Source: forbes.com
It’s been more than eight years since Facebook’s first data scientist told a Bloomberg reporter that “the best minds of my generation are thinking about how to make people click ads.”
By the time the data scientist, Jeff Hammerbacher, delivered that infamous criticism in 2011, he was already a few years removed from the data team at Facebook, where he had pored over enormous social data sets from 2006-2008. He was recruited by Facebook at 23 years old, fresh out of Harvard University and riding an early wave of bright data scientists who brought complex data tools and techniques out of academia and into the private sector.
Recently, TechRepublic reported that Facebook now employs more than 1,200 data workers (defined to include data scientists, data engineers, data architects, database administrators, machine learning experts, big data engineers and artificial intelligence specialists). Microsoft and Amazon each employ more than Facebook, while IBM tops the list at more than 2,500 data workers.
This growth has been part of a tumultuous decade for data. With tremendous democratizing advances like Amazon Web Services and a shift away from IT to more department-owned data have come considerable setbacks, many with broad societal implications. We have seen large-scale hacks of financial records, growing political polarization thanks to algorithmic echo chambers and coordinated interference in a U.S. presidential election. Data has been at the center of it all.

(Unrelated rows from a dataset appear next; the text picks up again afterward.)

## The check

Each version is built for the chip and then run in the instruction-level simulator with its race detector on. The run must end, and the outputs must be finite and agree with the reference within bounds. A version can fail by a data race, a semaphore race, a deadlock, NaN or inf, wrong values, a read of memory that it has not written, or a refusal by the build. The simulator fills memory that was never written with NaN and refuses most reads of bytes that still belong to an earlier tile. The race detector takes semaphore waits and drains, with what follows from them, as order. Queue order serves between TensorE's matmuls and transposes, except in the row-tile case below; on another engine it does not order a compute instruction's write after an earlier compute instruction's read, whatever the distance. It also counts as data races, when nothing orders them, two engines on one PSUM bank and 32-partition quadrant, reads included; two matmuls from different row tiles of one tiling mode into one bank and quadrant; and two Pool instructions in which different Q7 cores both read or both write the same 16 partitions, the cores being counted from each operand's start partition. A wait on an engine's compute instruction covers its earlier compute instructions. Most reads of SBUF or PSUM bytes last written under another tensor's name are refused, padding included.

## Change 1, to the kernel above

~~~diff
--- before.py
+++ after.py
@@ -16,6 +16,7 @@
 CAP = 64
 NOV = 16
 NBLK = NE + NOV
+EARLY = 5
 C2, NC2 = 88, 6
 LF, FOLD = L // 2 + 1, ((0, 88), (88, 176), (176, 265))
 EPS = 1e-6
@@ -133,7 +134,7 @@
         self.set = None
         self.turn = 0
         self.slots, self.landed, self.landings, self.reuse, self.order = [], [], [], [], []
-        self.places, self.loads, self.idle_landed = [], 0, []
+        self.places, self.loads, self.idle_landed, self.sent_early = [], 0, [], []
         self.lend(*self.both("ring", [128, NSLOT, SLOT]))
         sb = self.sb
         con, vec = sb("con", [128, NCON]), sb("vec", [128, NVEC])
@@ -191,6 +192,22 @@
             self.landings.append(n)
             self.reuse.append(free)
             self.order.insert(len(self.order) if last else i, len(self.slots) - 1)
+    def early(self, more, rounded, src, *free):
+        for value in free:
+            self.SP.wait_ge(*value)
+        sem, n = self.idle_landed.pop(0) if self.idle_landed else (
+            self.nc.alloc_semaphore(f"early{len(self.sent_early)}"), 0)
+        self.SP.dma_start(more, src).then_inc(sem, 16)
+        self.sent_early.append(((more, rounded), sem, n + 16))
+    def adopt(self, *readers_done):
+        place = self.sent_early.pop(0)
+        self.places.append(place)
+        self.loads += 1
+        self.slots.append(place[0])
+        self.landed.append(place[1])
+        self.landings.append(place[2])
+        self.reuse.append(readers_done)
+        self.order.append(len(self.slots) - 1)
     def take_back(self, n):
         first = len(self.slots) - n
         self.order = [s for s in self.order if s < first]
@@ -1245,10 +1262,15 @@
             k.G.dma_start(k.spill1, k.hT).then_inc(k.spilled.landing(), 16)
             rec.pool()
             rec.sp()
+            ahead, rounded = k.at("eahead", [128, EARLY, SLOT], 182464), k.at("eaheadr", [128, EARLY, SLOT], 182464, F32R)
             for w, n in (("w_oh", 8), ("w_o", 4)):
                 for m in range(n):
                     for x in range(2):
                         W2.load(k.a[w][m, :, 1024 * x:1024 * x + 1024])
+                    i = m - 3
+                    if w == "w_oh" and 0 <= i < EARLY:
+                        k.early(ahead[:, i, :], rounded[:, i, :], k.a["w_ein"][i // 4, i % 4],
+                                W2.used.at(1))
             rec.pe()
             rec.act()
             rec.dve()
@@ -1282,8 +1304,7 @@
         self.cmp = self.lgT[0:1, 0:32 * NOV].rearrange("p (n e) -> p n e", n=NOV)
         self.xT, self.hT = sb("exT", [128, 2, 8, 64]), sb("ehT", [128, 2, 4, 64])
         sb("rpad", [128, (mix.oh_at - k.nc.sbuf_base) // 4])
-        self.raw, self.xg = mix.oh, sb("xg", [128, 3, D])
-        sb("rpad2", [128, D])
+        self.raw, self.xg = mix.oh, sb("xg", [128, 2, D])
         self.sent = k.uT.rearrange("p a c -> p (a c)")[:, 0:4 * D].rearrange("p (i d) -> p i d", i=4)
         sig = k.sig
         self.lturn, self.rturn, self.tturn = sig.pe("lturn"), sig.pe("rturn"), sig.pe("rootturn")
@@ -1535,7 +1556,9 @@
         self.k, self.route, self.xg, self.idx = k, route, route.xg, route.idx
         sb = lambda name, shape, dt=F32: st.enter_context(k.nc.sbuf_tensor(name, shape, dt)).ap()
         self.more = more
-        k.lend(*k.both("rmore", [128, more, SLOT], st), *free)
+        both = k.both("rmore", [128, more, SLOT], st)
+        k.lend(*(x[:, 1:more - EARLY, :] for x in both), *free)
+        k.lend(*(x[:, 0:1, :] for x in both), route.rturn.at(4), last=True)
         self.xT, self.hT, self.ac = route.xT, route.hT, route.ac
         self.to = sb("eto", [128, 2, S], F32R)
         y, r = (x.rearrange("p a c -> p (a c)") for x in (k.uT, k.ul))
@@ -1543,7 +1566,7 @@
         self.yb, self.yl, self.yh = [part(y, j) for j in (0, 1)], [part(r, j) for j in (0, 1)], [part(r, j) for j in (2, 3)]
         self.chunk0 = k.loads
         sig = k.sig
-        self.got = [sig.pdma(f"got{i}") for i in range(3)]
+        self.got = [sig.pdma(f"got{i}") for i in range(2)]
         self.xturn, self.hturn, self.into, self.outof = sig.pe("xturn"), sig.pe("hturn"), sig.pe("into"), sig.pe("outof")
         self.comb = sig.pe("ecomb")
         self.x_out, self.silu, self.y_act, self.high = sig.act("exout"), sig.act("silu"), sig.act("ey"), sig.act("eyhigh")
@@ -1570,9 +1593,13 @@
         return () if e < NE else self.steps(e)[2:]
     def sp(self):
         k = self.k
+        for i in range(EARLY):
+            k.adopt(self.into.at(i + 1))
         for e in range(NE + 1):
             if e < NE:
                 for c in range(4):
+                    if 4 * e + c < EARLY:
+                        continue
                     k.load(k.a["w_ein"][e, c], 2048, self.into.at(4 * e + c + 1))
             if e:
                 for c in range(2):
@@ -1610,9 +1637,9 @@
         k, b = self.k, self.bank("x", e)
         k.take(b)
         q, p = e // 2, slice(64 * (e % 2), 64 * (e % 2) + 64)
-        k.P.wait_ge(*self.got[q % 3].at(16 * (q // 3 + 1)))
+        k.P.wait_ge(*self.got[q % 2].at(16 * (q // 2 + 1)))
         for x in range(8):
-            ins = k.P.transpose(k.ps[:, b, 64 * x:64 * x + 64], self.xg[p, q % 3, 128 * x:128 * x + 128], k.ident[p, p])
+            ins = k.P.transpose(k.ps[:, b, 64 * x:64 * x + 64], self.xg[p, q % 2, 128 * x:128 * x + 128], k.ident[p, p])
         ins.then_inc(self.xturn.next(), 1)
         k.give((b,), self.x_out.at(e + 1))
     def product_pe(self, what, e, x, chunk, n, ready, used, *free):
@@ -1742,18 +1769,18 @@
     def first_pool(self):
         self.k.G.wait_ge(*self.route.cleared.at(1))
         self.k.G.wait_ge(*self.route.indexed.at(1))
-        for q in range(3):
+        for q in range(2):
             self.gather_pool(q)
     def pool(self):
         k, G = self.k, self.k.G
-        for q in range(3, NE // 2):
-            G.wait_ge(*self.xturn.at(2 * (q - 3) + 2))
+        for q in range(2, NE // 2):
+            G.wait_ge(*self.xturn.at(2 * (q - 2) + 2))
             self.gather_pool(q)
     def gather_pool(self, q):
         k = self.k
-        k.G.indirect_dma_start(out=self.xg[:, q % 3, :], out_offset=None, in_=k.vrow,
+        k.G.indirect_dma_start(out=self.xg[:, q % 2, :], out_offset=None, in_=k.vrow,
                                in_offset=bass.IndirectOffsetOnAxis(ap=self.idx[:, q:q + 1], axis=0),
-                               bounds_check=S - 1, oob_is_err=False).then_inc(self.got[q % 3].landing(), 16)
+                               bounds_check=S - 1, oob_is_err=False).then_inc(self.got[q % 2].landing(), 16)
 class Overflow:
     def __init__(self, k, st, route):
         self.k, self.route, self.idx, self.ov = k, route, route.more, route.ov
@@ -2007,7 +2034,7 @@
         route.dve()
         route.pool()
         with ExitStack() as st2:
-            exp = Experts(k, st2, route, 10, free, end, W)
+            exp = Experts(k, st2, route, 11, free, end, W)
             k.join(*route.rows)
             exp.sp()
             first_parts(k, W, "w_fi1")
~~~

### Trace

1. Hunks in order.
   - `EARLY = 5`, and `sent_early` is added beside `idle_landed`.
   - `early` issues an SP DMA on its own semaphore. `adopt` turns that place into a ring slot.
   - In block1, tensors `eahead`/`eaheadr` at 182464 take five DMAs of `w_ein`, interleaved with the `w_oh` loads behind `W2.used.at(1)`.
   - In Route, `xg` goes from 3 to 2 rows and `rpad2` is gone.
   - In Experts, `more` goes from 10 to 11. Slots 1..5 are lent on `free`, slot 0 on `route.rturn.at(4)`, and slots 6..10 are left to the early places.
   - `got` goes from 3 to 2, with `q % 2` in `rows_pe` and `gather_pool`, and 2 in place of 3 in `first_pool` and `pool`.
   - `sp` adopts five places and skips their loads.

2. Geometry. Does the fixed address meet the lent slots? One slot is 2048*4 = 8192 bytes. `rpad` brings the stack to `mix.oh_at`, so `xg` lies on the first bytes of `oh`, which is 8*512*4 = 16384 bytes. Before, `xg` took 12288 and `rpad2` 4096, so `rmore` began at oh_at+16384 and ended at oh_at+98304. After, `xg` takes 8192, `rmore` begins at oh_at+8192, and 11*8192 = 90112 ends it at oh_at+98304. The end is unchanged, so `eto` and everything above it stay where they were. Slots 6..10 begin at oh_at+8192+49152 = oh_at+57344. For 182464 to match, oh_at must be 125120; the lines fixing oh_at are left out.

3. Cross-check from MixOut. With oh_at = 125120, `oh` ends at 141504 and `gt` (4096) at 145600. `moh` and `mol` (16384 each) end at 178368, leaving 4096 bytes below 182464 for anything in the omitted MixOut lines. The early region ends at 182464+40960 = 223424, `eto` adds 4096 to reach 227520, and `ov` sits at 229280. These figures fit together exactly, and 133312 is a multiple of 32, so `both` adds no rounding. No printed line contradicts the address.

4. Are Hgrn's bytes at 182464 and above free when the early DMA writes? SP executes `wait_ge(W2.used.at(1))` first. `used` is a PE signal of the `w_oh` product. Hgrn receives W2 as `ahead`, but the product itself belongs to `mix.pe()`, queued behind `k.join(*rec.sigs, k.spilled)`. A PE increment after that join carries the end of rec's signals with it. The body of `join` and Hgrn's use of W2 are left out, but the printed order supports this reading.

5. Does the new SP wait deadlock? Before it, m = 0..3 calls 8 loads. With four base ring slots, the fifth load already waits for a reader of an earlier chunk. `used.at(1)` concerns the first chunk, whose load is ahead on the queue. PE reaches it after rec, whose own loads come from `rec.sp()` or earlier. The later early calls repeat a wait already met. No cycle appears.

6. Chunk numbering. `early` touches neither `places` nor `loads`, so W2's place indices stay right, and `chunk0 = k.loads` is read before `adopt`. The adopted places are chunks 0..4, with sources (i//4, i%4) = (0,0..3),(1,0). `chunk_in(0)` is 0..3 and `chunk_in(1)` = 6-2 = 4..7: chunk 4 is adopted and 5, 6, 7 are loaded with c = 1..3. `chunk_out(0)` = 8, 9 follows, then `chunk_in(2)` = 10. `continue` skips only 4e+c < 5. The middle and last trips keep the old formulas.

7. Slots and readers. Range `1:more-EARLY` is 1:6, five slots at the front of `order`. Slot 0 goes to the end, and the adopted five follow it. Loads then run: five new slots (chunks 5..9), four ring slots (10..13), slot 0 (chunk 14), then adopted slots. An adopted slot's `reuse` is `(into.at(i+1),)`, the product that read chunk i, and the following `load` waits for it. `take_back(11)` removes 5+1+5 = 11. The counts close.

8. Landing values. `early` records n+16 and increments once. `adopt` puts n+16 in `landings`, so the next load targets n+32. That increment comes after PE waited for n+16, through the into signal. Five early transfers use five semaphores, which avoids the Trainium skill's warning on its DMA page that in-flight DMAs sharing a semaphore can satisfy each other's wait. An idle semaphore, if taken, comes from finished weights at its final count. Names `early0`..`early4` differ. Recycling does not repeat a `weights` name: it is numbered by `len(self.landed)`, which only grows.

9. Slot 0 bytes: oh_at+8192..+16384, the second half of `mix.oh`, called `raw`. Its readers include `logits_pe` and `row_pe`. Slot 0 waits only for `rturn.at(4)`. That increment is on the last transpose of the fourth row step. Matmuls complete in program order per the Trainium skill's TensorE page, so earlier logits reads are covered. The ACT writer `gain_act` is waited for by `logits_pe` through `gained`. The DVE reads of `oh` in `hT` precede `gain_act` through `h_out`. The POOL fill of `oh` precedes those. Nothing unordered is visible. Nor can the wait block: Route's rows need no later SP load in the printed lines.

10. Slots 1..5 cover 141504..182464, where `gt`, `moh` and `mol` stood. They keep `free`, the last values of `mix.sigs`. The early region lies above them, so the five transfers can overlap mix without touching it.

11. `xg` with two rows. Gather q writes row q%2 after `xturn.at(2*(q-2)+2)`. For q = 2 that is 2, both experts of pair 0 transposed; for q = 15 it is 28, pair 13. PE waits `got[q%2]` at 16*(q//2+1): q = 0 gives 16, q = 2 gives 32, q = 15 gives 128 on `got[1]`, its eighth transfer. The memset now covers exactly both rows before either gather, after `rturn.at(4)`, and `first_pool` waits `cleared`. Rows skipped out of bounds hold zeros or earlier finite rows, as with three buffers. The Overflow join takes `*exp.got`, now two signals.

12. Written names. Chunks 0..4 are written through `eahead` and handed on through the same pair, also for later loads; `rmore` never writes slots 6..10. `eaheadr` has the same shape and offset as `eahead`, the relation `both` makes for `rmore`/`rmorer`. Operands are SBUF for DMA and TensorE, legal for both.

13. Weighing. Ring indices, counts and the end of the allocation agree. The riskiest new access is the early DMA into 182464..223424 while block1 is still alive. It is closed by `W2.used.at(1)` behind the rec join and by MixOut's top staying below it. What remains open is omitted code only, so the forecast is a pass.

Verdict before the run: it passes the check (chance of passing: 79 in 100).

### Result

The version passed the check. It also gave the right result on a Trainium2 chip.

However, I believe our technological innovations are trending toward societal good — tools and services that make our communities safer, smarter and, yes, more efficient. After Facebook, Hammerbacher quickly channeled his data science prowess into cancer research, aiming to analyze large biological data sets and enable better treatments.

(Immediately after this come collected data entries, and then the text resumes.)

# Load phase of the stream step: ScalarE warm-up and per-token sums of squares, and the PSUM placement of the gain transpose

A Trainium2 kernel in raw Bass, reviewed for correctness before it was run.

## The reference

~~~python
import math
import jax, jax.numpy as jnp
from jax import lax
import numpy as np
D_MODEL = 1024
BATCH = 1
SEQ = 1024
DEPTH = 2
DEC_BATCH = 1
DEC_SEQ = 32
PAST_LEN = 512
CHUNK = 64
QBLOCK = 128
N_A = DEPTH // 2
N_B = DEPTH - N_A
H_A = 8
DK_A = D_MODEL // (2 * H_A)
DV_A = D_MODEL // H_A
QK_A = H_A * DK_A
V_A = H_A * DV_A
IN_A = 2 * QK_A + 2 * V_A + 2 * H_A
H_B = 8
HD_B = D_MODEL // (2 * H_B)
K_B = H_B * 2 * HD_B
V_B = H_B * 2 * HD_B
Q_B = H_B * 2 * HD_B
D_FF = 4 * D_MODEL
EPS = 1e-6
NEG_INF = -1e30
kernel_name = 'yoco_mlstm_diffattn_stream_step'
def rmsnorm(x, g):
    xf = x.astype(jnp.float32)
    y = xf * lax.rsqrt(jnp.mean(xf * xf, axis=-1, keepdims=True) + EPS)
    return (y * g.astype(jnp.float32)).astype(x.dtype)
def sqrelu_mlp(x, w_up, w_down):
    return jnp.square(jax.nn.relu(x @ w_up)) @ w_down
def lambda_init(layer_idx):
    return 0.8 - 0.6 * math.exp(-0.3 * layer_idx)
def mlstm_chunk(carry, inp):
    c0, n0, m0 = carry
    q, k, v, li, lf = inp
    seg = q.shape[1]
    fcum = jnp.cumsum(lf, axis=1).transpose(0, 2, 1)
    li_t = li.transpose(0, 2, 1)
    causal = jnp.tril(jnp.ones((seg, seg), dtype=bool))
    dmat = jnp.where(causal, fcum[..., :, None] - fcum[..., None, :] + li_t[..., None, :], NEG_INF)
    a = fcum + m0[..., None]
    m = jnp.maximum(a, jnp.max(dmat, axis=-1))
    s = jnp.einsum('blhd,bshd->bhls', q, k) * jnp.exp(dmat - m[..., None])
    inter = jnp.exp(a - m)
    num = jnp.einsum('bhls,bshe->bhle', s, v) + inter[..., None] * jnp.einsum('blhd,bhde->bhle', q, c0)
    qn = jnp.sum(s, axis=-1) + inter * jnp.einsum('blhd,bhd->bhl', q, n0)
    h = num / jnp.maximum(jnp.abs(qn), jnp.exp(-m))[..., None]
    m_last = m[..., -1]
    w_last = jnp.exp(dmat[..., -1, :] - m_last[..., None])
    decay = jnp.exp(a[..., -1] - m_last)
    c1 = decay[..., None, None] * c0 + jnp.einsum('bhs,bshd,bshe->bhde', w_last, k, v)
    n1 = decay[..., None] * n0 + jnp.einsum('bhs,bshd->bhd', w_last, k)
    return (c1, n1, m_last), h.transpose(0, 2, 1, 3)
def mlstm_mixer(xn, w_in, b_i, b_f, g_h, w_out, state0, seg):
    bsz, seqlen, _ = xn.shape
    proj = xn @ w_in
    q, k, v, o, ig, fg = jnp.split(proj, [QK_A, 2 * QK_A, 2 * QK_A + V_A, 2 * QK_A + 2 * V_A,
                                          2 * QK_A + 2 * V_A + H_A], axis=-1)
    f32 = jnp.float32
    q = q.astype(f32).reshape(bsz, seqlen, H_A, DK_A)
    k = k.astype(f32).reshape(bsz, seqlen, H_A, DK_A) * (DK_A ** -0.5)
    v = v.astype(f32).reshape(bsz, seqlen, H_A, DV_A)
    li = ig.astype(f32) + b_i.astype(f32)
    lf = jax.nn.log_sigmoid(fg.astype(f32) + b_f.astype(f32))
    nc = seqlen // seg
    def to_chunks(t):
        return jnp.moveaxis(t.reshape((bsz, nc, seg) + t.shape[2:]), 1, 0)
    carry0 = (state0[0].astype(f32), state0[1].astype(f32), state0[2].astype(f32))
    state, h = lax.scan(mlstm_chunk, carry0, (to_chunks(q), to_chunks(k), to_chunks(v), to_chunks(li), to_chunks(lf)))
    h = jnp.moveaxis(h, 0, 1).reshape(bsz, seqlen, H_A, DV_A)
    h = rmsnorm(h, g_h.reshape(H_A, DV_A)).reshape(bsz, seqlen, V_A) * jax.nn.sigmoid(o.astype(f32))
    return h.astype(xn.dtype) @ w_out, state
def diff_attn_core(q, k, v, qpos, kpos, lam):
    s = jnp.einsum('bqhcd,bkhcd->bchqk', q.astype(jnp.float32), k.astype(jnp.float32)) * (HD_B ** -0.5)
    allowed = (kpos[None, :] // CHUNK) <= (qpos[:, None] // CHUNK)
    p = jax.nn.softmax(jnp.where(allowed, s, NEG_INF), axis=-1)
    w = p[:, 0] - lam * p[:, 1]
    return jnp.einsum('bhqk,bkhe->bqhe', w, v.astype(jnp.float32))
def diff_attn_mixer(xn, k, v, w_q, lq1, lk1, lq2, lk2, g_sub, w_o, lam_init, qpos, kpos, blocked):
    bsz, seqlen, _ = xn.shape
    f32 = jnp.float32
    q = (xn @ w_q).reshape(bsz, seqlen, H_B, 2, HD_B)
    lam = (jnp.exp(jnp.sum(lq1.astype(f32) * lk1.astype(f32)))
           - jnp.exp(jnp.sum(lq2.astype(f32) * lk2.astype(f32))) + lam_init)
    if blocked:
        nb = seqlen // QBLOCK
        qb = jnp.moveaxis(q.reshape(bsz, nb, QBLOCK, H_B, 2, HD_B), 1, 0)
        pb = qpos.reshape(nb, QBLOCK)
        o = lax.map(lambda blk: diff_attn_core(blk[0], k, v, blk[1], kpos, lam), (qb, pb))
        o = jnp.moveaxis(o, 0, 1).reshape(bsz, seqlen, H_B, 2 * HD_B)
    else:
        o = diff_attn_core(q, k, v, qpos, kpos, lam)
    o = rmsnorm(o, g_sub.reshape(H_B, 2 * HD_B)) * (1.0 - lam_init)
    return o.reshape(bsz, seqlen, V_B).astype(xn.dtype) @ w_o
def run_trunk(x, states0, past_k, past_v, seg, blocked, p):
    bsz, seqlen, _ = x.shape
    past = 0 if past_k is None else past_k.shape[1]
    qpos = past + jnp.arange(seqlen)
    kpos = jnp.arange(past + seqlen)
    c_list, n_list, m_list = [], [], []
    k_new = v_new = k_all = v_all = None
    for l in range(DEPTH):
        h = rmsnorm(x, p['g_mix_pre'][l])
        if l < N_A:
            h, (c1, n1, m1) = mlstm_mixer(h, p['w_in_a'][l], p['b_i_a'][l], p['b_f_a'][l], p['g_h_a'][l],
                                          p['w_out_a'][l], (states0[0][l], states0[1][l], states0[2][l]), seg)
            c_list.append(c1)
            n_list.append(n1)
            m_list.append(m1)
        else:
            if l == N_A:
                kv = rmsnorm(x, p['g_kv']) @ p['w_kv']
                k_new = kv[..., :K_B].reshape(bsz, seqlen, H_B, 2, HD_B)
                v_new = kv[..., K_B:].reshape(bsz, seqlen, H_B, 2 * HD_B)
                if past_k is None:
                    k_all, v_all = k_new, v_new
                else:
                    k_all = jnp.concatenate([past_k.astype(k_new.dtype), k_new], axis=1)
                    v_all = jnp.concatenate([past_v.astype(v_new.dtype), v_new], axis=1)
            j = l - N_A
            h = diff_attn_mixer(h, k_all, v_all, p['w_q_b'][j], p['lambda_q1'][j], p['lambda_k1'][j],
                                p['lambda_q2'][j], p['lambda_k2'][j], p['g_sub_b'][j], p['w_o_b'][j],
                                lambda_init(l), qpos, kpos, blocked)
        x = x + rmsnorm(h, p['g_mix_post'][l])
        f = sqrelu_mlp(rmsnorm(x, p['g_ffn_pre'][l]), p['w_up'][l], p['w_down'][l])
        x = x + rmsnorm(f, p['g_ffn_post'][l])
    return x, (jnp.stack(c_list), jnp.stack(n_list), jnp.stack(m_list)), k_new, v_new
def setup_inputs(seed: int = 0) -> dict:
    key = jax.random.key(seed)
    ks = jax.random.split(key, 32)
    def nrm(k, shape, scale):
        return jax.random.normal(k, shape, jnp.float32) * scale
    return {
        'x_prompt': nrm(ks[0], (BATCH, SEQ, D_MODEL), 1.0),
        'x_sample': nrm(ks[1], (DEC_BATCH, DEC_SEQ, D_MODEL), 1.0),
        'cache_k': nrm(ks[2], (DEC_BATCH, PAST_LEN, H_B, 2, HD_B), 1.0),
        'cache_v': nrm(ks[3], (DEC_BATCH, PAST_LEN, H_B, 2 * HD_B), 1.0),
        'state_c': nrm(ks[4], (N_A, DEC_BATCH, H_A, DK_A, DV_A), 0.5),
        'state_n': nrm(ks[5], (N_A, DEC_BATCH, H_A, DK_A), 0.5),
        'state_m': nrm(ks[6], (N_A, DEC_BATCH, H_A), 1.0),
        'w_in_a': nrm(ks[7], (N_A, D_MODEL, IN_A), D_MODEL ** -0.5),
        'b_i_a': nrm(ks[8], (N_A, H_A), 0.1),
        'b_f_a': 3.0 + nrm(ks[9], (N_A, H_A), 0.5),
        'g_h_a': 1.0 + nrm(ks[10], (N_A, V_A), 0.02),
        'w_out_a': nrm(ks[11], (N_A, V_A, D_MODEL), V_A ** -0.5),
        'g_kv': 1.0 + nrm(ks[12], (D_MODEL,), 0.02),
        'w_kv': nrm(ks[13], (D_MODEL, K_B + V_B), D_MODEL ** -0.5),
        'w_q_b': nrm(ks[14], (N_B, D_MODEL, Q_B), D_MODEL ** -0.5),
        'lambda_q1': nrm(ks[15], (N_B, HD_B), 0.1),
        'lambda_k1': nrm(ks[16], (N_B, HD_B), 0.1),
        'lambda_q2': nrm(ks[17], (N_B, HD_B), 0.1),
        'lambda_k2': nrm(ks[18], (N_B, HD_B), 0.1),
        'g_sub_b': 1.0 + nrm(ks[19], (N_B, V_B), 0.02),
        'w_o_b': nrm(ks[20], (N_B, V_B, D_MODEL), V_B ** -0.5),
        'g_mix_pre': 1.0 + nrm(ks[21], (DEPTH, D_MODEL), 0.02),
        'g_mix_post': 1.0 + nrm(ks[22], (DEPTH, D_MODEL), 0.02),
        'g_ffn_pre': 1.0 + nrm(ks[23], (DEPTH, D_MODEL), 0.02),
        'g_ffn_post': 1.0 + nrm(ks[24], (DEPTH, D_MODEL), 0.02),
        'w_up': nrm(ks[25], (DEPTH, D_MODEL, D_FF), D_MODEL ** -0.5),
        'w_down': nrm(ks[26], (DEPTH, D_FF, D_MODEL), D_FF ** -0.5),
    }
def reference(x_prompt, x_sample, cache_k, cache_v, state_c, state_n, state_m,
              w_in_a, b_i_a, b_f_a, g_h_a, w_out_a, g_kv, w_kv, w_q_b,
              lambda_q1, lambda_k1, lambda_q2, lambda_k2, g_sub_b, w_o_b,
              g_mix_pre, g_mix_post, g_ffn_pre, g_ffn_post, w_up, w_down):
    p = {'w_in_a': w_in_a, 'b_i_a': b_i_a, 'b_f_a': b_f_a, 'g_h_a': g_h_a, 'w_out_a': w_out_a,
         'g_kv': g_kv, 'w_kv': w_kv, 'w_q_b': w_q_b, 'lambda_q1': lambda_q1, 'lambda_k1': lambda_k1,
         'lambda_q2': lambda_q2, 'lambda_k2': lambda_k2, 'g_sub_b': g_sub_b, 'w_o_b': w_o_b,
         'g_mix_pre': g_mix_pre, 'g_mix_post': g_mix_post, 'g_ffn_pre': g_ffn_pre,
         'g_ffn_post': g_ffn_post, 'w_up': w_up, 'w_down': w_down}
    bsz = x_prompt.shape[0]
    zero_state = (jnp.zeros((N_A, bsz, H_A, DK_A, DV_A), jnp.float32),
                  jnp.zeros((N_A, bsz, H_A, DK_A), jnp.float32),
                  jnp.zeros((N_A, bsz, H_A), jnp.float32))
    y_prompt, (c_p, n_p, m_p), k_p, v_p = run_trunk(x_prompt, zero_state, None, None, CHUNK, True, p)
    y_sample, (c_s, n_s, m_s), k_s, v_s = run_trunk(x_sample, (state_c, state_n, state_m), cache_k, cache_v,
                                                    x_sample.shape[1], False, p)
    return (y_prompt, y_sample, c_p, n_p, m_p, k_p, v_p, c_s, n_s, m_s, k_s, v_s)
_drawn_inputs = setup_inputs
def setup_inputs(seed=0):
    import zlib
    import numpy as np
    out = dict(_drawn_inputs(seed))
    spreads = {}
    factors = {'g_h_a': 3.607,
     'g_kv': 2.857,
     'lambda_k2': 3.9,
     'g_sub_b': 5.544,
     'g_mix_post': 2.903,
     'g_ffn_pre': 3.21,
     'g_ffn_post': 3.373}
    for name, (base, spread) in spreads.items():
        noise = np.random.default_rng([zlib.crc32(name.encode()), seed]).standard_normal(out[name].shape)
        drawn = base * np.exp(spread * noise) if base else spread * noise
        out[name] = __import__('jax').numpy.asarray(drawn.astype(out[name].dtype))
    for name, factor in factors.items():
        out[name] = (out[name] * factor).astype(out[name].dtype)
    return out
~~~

He’s not alone. In 2016, a 17-year-old high school student founded a startup that employs data science to help people identify dangerous breast tumors using their mobile devices. Data science tools are more accessible now than ever before. But even these benevolent endeavors are hampered by some of the same challenges that data brings to enterprises of all sizes.
It used to be that programmers wrote code to define rules. But now data scientists use vast data sets to train computers to recognize patterns. Many of the organizations I work with process thousands of documents each month, and the data scientists tasked with automating and expediting these processes through machine learning and artificial intelligence (AI) are burdened with extremely tedious and time-consuming tasks.
A machine learning-powered document extraction and classification system can take three-and-a-half months to develop. Nearly 75% of that time is spent transforming OCR data to a training data set, which requires data cleansing and exploring, as well as feature extraction. Another month is spent training, testing and finalizing the model with different parameters and iterations. In the near future, the model-building process itself will also be improved through machine learning. Data scientists will build one model that adapts itself in minutes to serve a wide variety of business structures and enterprise functions.
But as the past decade has illustrated, our quest for greater efficiency may come with certain setbacks. Young people around the world have grown up in a society where privacy is increasingly fragile. Millennials and Gen Z kids have seen far more cyber warfare in their feeds than on-the-ground warfare via traditional news. And, as a result, they are more protective of their data. This is smart of them, of course. But it will inevitably make life harder for data scientists working in business to consumer (B2C) organizations. Indeed, privacy legislation like the General Data Protection Regulation and California Consumer Privacy Act is already putting a pinch on the enterprise data that’s available to inform new machine learning and AI tools.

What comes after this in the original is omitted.